2 Replies Latest reply on Sep 8, 2010 6:19 PM by qwang_qwang

    ActiveMQ failover does not work with Windows Cluster

    qwang_qwang

      Hi,

       

      We have configured an ActiveMQ (5.3.2) failover cluster through Windows Cluster Manager, without using ActiveMQ's native failover mechanism.

       

      Below is a brief description of the system setup:

       

      We installed ActiveMQ on server A and B, with A being the primary server and B the secondary. Both instances refer to the same folder on a SAN drive as the persistence storage:

       

       

                  <kahaDB directory="
      tpndc9ac01\tpn-data$\QueueStore\data\kahadb"/>

              </persistenceAdapter>

              *************

      </broker>

       

      We defined a cluster group through Windows Cluster Administrator, and created an AMQ service inside this cluster group. This AMQ service is mapped to the ActiveMQ instances on both server A and B. The Windows Cluster Admin will ensure that only one instance is running.

       

      At runtime, we first turned on AMQ on server A, and everything worked smoothly. Then we turned off AMQ on server A, which caused the cluster to fail over to AMQ on server B. There were some messages accumulated in the persistent queue during the failover. However, I could not see those messages in AMQ on server B. On the other hand, messages sent to the AMQ cluster after B was brought up were visible to AMQ on server B.

       

      if I turn off AMQ on server B and fail over to server A, I can see those previously unseen messages in AMQ on server A.

       

      Since both AMQ instances refer to the same the KahaDB as persistence storage, I am wondering why the same batch of messages are only visible to AMQ server A but bot server B. Any thoughts or suggestions?

       

      Thanks,

      Qilong

        • 1. Re: ActiveMQ failover does not work with Windows Cluster
          garytully

          This looks like the SAN is not really shared.

           

          The KahaDB store uses a shared file lock, nio channel lock, to ensure exclusive access to the file system store directory. It would be useful to validate if this mechanism works with your SAN. Start both BrokerA and BrokerB, only one of them should get the lock and startup successfully. If both get a lock there is a sharing/sync problem as both are seeing different versions of the directory.

           

          This appears to be what is happening in your test, does the SAN volume need to be unmounted on serverA and remounted on serverB as part of failover so that the SAN state is consistent?
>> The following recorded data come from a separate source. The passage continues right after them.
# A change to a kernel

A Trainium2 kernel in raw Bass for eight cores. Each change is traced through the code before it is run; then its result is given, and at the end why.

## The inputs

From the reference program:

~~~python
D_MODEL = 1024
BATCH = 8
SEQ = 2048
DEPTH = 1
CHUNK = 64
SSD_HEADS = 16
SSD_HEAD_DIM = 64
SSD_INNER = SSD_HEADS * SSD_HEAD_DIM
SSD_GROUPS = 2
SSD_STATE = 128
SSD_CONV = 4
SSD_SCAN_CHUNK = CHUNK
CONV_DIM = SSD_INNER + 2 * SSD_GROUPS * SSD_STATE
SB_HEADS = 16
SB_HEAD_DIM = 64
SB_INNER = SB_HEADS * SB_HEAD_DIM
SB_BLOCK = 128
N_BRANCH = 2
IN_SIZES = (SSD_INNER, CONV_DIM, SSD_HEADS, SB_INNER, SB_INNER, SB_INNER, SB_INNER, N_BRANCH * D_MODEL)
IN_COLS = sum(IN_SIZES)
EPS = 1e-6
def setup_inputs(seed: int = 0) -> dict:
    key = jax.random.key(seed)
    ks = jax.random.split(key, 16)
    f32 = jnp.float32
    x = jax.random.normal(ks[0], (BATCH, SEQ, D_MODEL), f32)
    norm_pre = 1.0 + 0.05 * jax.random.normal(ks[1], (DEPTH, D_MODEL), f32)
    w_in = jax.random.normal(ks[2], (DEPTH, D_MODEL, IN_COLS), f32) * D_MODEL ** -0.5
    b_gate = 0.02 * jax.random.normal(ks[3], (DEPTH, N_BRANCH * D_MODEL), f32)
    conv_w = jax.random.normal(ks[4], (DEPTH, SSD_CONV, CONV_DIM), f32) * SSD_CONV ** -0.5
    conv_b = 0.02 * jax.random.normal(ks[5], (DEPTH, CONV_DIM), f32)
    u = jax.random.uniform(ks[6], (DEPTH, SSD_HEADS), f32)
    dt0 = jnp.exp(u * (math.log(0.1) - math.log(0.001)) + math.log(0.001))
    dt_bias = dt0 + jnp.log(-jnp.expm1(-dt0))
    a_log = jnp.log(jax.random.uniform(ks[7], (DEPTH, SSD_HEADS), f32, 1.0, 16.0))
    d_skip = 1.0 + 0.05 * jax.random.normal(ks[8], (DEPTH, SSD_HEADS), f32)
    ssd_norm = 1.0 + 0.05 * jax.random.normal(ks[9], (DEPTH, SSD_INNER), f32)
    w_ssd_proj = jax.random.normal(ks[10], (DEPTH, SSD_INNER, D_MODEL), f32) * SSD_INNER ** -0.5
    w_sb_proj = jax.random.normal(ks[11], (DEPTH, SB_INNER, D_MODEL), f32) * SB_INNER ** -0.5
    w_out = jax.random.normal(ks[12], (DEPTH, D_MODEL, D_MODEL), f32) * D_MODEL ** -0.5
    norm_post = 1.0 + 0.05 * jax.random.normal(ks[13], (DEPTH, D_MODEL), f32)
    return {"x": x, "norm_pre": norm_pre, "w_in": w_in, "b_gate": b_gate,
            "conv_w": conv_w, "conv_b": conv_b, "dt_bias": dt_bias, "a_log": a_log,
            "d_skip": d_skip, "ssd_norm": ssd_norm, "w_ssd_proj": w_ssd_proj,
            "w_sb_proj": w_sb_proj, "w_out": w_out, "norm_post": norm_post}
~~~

          • 2. Re: ActiveMQ failover does not work with Windows Cluster
            qwang_qwang

            We were able to get this issue resolved.

             

            The root cause for this issue is we forgot to add a dependency between the SAN drive's logical name and the physical disk resource in Windows Cluster Administrator. As a result, after failover the secondary broker did not have access to the physical disk resource which had the persisted messages. We have added that dependency and it seems persistence works fine during failover. 

             

            Thanks for pointing us to the right direction.